Global sea-level has been rising about 2.5 times faster during the past 20 years than it has for the preceding eight decades of the 20th century, according to a newly published study in the journal Nature.
Researchers at Rutgers and Harvard universities found that between 1901 and 1990 sea-level rose at a mean rate of about 1.2 millimeters per year, compared to about 1.5 millimeters as calculated in earlier estimates. The global mean rate of rise was about 3 millimeters.
The new research, “Probabilistic Reanalysis of 20th-century Sea-level Rise,” takes a new look at global tide gauge data. Using a combination of computer modeling and statistical analysis, the researchers sought to close data gaps in accounting for the sources of sea-level rise.
The Intergovernmental Panel on Climate Change – the international group charting the Earth’s climate trends – has come up short in fully explaining the source of new water flows to the oceans in past decades.
Over the past century, mountain glacier meltwater from the continents was a big source for sea- level change, the Rutgers-Harvard team said. But calculations taken after 1993 represent another sign that Greenland and Antarctica ice cap melting is driving the changes now.

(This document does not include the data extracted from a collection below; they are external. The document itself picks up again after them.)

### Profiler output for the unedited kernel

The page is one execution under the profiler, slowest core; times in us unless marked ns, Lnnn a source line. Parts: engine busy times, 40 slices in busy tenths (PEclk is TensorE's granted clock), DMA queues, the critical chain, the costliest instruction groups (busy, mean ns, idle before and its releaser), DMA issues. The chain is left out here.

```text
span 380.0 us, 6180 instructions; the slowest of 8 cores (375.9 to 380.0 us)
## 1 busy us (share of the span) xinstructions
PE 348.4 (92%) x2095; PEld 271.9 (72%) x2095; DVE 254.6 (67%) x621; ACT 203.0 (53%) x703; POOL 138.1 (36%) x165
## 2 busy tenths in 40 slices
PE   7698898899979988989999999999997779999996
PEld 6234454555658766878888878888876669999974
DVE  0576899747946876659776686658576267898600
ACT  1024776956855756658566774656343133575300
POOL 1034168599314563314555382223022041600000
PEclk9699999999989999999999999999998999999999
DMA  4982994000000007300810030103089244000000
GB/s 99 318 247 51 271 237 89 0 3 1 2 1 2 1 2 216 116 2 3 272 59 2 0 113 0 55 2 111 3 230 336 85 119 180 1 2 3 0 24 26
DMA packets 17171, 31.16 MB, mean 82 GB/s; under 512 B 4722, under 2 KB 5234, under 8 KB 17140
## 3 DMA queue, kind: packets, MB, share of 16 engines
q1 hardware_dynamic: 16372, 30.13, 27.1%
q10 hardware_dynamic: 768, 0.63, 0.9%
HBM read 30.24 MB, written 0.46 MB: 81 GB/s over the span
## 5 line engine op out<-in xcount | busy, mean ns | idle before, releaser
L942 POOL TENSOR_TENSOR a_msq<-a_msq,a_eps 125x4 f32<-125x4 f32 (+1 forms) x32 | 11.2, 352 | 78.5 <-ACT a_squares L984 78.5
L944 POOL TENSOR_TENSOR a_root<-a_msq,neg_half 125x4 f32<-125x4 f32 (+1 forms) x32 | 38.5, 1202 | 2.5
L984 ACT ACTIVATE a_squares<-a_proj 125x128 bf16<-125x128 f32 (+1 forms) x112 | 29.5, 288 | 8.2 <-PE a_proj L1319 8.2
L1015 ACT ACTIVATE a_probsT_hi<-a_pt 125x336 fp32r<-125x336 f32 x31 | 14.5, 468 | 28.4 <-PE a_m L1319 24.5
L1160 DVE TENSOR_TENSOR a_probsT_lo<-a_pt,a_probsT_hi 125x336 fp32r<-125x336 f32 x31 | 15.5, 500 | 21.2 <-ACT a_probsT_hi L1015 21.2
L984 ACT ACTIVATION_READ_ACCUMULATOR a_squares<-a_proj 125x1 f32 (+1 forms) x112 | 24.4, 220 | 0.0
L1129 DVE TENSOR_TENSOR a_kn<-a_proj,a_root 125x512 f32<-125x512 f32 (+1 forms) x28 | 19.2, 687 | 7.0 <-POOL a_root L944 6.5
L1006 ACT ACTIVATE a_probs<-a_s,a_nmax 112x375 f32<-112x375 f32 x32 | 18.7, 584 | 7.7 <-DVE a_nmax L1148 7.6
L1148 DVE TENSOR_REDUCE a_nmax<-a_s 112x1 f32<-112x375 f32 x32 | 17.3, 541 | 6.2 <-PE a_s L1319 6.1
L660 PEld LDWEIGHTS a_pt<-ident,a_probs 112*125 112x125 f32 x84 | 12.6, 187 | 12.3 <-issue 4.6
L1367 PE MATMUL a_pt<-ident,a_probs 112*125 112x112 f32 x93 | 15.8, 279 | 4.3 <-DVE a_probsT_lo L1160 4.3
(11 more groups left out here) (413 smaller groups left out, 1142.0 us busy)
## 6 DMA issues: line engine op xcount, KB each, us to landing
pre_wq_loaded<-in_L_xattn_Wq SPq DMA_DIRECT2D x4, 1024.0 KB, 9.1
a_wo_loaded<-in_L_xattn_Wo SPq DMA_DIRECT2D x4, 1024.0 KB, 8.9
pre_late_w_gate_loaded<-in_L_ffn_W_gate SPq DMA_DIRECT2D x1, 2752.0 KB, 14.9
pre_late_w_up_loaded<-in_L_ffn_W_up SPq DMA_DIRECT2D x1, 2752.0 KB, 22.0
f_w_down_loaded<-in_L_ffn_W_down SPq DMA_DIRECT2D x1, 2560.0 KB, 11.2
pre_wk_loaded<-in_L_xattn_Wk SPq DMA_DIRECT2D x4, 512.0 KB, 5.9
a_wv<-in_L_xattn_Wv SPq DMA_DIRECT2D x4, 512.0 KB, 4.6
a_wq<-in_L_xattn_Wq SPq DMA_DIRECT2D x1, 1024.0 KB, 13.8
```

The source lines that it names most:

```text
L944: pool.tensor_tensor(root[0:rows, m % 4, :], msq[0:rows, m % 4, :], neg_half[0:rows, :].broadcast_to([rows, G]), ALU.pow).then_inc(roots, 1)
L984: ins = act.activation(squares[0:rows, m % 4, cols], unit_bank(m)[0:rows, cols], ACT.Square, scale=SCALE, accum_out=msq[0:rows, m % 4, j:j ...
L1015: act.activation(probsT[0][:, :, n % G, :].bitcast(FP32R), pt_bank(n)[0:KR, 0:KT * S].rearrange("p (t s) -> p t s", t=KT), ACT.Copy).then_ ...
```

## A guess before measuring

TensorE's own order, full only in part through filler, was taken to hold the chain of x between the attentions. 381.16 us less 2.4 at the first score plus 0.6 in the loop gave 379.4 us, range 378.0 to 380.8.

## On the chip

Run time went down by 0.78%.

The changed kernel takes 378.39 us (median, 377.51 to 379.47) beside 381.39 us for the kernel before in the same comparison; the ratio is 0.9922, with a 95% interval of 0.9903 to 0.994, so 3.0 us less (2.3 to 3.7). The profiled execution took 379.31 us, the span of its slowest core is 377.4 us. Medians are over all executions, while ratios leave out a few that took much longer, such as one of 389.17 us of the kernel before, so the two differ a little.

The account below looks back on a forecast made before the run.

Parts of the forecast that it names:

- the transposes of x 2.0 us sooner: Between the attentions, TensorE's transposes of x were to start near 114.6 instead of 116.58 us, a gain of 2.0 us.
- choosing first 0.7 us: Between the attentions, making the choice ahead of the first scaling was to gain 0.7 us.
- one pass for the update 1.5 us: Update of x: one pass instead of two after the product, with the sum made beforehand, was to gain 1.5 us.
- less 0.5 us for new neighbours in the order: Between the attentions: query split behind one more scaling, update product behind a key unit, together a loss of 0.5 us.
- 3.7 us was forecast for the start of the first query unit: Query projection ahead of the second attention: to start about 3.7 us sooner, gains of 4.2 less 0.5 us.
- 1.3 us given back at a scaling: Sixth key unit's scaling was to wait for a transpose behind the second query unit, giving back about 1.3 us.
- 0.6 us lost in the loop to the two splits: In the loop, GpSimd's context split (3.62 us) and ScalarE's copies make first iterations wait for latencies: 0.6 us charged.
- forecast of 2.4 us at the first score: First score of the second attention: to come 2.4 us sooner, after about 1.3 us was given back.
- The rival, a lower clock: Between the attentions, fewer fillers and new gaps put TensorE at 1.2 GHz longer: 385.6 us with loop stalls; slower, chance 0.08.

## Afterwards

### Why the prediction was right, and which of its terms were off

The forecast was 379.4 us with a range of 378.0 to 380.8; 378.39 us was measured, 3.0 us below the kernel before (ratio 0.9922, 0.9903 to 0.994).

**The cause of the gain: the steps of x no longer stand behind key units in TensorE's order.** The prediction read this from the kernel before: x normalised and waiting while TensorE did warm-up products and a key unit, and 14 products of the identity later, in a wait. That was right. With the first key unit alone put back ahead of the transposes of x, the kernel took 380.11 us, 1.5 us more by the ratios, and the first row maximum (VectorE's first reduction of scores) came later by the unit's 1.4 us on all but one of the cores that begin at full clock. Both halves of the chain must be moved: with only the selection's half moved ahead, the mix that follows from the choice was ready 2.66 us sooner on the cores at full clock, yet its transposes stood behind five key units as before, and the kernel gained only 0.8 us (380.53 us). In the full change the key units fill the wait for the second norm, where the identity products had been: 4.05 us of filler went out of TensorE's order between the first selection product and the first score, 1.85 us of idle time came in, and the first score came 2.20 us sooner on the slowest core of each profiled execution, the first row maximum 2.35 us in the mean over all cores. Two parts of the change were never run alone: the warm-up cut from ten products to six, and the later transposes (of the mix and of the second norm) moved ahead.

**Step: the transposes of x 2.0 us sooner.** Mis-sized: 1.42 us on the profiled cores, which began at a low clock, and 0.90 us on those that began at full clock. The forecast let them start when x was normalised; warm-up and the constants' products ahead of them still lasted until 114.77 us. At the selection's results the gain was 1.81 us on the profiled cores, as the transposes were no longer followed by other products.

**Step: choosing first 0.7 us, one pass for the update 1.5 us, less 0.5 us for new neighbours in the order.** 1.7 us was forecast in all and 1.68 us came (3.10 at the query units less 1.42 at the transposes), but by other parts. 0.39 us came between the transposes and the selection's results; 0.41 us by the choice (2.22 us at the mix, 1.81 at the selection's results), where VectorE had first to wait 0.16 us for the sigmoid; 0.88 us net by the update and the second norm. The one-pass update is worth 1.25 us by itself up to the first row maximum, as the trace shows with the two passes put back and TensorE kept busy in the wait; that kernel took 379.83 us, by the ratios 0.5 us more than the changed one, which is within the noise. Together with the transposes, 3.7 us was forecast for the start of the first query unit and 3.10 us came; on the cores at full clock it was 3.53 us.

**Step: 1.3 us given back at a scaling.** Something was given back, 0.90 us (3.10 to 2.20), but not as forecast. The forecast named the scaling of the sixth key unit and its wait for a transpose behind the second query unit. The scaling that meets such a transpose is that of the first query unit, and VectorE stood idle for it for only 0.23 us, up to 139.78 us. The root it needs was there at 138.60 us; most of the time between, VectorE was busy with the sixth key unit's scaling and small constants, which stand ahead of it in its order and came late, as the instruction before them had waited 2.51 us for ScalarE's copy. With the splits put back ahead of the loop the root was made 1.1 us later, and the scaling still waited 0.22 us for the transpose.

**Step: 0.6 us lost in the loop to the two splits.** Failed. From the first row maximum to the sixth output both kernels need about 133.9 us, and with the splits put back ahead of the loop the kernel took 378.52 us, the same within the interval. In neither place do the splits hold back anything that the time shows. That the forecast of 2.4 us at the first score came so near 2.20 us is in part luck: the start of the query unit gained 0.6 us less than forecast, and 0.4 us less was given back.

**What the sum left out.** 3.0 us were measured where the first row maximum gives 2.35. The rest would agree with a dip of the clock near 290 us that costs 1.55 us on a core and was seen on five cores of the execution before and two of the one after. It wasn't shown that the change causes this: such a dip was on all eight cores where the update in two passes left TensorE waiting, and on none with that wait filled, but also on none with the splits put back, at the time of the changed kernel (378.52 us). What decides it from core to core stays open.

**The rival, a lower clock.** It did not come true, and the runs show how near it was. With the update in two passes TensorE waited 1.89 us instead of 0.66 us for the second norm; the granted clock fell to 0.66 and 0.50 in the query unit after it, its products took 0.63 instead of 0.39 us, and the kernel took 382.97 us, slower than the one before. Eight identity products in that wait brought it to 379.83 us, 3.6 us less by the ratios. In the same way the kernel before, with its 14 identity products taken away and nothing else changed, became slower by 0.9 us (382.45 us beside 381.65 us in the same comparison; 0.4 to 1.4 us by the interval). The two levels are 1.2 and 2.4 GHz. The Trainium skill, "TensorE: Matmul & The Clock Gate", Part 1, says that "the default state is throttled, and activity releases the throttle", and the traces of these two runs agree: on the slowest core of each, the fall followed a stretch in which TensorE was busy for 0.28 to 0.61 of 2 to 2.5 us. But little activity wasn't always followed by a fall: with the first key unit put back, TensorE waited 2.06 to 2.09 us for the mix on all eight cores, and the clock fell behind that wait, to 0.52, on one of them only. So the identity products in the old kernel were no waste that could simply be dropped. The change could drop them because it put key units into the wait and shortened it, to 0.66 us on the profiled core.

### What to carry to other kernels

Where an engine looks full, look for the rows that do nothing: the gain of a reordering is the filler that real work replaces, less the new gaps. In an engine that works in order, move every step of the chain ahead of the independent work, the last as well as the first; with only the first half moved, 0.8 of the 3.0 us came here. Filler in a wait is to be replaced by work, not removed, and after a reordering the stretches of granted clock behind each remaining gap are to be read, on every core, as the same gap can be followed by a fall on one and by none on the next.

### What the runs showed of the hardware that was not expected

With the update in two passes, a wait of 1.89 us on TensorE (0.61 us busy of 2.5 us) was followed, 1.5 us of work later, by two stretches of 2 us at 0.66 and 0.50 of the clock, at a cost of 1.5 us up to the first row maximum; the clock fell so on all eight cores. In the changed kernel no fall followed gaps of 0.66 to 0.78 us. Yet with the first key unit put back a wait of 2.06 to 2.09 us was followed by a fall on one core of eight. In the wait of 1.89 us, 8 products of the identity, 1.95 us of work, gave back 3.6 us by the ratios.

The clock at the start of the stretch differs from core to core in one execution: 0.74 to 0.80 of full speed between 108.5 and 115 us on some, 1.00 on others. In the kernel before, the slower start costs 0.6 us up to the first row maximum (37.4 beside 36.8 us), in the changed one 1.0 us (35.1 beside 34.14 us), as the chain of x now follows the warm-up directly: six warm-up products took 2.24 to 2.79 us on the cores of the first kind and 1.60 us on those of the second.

“In the last 20 years we’re looking at significant contributions from Greenland and Antarctica,” where ice melt is driving the higher rate, said Carling Hay, a postdoctoral fellow with both Rutgers and Harvard universities and corresponding author on the Nature paper.
New Jersey is on the front line of that change because sea level is rising faster along the East Coast of the United States. “The global rate of sea level change is important,” Hay said. “But what really affects coastal communities is the regional change.”
The revised lower rate of 20th century rise “makes the ice sheet melt of the past two years even more stark by comparison,” said co-author Robert Kopp, an associate professor with the Department of Earth and Planetary Science at Rutgers, and associate director of the Rutgers Energy Institute.
On top of that, “the whole planet has been warming and the oceans have been picking up heat” and that thermal contributes to rise, he added.
The findings reinforce warnings from other climate scientists that water rising three feet or more is possible by the end of the 21st century.
As a global study, the project drilled down to local rates of sea level rise on coasts around the world. But on the U.S. mid-Atlantic coast, scientists already know there’s a combination of coastal lands subsiding and a faster rate of rise – so much that some experts are urging Shore homeowners hit by Hurricane Sandy to rebuild a couple of feet higher than recommended by new federal flood insurance guidelines.
“Estimating and accounting for 20th century global mean sea-level rise is critical to characterizing current and future human-induced climate change,” the authors wrote.
With Jerry Mitrovica of Harvard and Eric Morrow, a postdoctoral fellow with Rutgers and Harvard, the researchers applied new analysis of planetary physics to the sea-level question, looking not just at ice melting in Greenland and Antarctica, but Earth’s gravity, regional climate and geology.
“It’s not like putting water in a bathtub,” said Kopp, who works on climate change, sea -level rise and energy issues. “Sea level rises at different rates in different places.”
The higher estimates for 20th century sea-level change appeared to be biased by the fact that tide gauges are more plentiful in the harbors of industrial nations of the northern hemisphere – skewing the first 80 years of 20th-century estimates higher, the authors wrote.
New Jersey’s shoreline has gone back and forth in ways unimaginable today. During one warm period 125,000 years ago, sea levels may have been almost 20 feet higher, with waves breaking near where today’s Garden State Parkway skirts the South Jersey marshlands, geologists say.
That’s how the sea level study started, Kopp said: “We’re really trying to understand the source of that rise.”
“We were looking at paleo (prehistoric) sources,” and wondered how that methodology might be applicable in modern times, Hay recalled.
“This is a rigorous analysis that demonstrates that resolves nagging questions about rates of sea-level rise from global tide gauges,” said Kenneth G. Miller, a geologist and distinguished professor with the Rutgers Department of Earth and Planetary Sciences. Miller dedicated much of his career to studying ancient changes in sea level, and now he’s one of those experts urging coastal residents to prepare for higher water.
The finding that earlier sea level was slightly lower – followed by the jump in rates during the 1990s – “strengthens the evidence for an increase in the rate of sea-level rise,” Miller said.